__WORK ORDER__. Given the entries that follow, write out exactly the lines starting at the one containing "L0_attn_Win: float32 [128, 1024]" and ending at the one containing "L1_attn_Wo: float32 [1024, 1024]", both ends included, and only those.

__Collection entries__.
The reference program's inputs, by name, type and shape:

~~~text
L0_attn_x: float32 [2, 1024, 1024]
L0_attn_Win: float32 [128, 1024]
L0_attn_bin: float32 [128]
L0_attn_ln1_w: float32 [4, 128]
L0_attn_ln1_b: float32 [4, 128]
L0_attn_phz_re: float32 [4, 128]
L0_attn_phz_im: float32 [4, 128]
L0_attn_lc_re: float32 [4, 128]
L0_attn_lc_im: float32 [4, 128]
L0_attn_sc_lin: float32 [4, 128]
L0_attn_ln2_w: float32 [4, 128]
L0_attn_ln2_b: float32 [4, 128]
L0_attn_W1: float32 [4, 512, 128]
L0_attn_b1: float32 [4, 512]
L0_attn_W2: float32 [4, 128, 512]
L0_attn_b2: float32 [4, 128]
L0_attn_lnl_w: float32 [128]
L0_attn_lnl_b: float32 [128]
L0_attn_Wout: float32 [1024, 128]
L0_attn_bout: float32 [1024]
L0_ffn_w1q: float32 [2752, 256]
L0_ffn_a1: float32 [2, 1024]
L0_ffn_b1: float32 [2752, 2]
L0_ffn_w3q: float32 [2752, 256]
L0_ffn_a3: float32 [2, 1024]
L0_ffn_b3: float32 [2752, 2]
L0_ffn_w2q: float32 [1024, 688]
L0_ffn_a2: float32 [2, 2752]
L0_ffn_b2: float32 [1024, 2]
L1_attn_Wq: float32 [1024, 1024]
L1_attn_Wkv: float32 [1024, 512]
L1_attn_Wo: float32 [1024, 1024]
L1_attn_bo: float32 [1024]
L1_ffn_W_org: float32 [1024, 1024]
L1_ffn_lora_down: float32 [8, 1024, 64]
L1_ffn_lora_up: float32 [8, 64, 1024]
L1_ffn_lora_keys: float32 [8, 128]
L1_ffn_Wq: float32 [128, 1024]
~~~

__PROBLEM SOLUTION__.
L0_attn_Win: float32 [128, 1024]
L0_attn_bin: float32 [128]
L0_attn_ln1_w: float32 [4, 128]
L0_attn_ln1_b: float32 [4, 128]
L0_attn_phz_re: float32 [4, 128]
L0_attn_phz_im: float32 [4, 128]
L0_attn_lc_re: float32 [4, 128]
L0_attn_lc_im: float32 [4, 128]
L0_attn_sc_lin: float32 [4, 128]
L0_attn_ln2_w: float32 [4, 128]
L0_attn_ln2_b: float32 [4, 128]
L0_attn_W1: float32 [4, 512, 128]
L0_attn_b1: float32 [4, 512]
L0_attn_W2: float32 [4, 128, 512]
L0_attn_b2: float32 [4, 128]
L0_attn_lnl_w: float32 [128]
L0_attn_lnl_b: float32 [128]
L0_attn_Wout: float32 [1024, 128]
L0_attn_bout: float32 [1024]
L0_ffn_w1q: float32 [2752, 256]
L0_ffn_a1: float32 [2, 1024]
L0_ffn_b1: float32 [2752, 2]
L0_ffn_w3q: float32 [2752, 256]
L0_ffn_a3: float32 [2, 1024]
L0_ffn_b3: float32 [2752, 2]
L0_ffn_w2q: float32 [1024, 688]
L0_ffn_a2: float32 [2, 2752]
L0_ffn_b2: float32 [1024, 2]
L1_attn_Wq: float32 [1024, 1024]
L1_attn_Wkv: float32 [1024, 512]
L1_attn_Wo: float32 [1024, 1024]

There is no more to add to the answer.